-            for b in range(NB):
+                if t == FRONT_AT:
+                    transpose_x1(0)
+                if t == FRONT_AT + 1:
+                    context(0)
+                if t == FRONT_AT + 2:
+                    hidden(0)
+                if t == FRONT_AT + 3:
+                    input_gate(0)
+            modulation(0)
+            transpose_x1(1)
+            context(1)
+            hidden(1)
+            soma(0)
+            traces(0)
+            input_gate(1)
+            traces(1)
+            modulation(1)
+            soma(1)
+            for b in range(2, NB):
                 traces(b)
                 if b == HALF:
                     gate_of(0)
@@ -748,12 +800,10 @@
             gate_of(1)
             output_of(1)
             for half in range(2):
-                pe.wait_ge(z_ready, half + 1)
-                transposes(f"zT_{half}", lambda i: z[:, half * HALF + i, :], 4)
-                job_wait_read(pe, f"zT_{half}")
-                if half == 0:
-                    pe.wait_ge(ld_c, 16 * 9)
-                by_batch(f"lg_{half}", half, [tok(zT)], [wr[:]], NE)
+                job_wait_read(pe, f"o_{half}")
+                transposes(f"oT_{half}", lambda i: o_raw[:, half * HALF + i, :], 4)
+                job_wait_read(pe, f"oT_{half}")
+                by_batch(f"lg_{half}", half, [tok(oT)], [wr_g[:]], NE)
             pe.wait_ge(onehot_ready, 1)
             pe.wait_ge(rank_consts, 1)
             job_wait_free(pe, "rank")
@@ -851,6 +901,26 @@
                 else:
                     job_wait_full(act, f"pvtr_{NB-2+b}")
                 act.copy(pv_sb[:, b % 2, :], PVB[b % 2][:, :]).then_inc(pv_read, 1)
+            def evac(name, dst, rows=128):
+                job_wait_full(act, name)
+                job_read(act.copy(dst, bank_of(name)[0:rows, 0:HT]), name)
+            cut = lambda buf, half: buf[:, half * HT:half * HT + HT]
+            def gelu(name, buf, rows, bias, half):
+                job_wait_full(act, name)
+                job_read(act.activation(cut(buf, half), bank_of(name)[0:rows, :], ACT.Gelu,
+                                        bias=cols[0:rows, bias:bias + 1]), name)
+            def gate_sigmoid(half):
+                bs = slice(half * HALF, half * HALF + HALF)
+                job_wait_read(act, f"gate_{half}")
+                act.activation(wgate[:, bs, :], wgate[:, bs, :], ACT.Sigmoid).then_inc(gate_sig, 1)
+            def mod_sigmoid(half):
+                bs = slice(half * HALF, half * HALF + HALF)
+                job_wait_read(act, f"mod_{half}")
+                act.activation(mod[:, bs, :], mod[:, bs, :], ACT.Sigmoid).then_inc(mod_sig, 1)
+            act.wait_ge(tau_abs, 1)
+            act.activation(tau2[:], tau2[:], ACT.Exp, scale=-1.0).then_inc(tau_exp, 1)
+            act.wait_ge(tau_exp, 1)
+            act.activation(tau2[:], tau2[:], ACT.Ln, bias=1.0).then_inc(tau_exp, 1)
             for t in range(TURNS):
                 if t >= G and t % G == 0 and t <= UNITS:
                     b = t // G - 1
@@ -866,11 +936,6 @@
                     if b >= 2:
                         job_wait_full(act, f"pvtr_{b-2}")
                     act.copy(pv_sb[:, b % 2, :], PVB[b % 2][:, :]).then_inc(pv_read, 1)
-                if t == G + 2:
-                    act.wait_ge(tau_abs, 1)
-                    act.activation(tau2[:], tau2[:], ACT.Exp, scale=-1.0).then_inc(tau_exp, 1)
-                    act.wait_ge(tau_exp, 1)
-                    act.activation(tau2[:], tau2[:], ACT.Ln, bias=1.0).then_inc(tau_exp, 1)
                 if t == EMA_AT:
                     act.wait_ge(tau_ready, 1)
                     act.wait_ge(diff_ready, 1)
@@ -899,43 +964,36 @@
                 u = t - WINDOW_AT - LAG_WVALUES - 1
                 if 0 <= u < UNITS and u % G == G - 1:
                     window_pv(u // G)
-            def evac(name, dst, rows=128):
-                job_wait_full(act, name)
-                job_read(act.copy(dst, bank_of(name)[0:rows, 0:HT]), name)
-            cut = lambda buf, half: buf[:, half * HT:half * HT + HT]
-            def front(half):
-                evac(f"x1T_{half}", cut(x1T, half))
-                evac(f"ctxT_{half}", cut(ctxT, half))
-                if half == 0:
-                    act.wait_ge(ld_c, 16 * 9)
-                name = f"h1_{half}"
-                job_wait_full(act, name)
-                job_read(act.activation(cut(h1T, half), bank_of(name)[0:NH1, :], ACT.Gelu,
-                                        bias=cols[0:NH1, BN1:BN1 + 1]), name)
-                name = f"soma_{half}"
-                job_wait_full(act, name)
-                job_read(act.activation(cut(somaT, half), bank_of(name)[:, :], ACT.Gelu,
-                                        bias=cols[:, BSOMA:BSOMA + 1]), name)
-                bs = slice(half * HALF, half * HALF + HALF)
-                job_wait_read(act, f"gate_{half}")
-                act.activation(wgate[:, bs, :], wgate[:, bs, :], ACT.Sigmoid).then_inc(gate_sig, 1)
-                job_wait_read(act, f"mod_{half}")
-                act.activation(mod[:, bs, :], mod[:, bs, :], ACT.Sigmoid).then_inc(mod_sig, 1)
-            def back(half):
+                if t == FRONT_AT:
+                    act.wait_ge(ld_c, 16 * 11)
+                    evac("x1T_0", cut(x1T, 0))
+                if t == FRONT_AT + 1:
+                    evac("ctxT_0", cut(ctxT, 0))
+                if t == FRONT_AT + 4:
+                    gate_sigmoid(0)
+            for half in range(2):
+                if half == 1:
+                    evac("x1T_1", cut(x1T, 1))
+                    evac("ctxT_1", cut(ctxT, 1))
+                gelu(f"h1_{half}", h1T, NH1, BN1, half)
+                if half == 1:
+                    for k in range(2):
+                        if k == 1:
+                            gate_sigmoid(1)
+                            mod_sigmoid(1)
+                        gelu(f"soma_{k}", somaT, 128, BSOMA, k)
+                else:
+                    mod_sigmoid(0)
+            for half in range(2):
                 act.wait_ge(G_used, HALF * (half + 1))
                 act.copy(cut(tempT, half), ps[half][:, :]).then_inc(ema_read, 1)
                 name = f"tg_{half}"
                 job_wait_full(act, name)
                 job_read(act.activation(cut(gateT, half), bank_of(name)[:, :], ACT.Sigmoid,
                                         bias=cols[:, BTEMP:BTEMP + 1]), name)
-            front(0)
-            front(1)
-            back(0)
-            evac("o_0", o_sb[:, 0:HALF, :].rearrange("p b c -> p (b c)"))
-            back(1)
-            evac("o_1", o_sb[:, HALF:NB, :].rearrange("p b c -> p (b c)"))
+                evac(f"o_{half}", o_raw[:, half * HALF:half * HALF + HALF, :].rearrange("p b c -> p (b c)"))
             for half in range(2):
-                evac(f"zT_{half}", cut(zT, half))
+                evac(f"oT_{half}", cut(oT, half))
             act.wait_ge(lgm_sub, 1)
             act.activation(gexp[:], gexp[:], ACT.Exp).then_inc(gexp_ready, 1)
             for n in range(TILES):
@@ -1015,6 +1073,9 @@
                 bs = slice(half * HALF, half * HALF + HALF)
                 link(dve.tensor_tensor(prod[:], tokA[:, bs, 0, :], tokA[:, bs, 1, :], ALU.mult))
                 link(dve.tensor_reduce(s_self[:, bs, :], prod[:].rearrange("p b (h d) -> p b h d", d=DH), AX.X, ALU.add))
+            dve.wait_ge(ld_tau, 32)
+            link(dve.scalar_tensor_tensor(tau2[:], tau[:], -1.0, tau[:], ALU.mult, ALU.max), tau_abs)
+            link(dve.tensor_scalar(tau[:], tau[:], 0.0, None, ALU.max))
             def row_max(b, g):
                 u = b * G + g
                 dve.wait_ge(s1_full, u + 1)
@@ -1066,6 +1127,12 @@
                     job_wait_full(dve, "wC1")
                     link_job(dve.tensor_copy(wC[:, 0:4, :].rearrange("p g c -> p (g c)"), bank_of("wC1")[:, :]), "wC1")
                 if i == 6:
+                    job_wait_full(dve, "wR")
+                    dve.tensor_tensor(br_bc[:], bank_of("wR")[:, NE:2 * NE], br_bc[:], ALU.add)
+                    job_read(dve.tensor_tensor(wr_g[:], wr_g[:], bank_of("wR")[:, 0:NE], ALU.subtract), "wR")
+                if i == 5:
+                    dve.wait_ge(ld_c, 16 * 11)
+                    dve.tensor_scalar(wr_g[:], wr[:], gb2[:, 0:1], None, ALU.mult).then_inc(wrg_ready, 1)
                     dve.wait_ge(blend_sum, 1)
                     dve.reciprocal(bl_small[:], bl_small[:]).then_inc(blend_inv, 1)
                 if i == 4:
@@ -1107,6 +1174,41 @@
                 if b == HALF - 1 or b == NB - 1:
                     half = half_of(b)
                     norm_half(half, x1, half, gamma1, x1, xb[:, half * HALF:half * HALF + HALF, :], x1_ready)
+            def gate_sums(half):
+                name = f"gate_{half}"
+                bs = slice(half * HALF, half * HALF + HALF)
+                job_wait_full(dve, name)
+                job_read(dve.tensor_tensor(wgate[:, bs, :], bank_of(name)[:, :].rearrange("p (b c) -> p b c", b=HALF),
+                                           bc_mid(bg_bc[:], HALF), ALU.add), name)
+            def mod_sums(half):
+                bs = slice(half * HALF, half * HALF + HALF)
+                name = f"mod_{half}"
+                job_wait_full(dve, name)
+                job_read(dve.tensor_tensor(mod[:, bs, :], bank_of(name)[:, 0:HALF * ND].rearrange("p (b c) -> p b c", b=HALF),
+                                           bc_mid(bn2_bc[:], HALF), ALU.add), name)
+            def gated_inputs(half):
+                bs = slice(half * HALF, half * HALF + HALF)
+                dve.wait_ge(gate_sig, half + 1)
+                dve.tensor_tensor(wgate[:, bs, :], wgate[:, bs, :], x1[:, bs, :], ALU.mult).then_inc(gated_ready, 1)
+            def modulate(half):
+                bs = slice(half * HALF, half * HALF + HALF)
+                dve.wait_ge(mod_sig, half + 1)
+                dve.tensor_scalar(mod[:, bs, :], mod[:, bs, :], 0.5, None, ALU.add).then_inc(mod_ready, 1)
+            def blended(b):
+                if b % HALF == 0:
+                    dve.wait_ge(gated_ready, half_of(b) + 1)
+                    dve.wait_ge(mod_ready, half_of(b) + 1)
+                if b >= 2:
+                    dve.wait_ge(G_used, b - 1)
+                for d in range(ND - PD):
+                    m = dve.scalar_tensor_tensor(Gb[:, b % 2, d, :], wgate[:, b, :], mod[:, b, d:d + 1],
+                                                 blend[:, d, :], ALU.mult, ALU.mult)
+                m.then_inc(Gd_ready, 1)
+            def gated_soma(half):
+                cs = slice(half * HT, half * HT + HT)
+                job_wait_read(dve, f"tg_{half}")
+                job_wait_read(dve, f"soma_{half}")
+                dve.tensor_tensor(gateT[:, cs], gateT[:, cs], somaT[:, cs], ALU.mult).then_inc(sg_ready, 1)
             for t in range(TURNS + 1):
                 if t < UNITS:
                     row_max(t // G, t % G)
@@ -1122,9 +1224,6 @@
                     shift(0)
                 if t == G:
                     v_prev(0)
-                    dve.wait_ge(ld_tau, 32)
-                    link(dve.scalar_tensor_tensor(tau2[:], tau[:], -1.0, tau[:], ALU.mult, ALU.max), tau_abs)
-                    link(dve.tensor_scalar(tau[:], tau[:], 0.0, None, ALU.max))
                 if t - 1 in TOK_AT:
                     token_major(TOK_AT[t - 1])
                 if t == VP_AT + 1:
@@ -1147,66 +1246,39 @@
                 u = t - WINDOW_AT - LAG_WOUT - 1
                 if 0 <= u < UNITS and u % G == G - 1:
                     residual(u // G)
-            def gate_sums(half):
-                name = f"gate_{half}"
● ● ● ●
*Problem description*. Go through the listing above and find each line that contains "prod", then copy it.

*Answer space*.
                 link(dve.tensor_tensor(prod[:], tokA[:, bs, 0, :], tokA[:, bs, 1, :], ALU.mult))
                 link(dve.tensor_reduce(s_self[:, bs, :], prod[:].rearrange("p b (h d) -> p b h d", d=DH), AX.X, ALU.add))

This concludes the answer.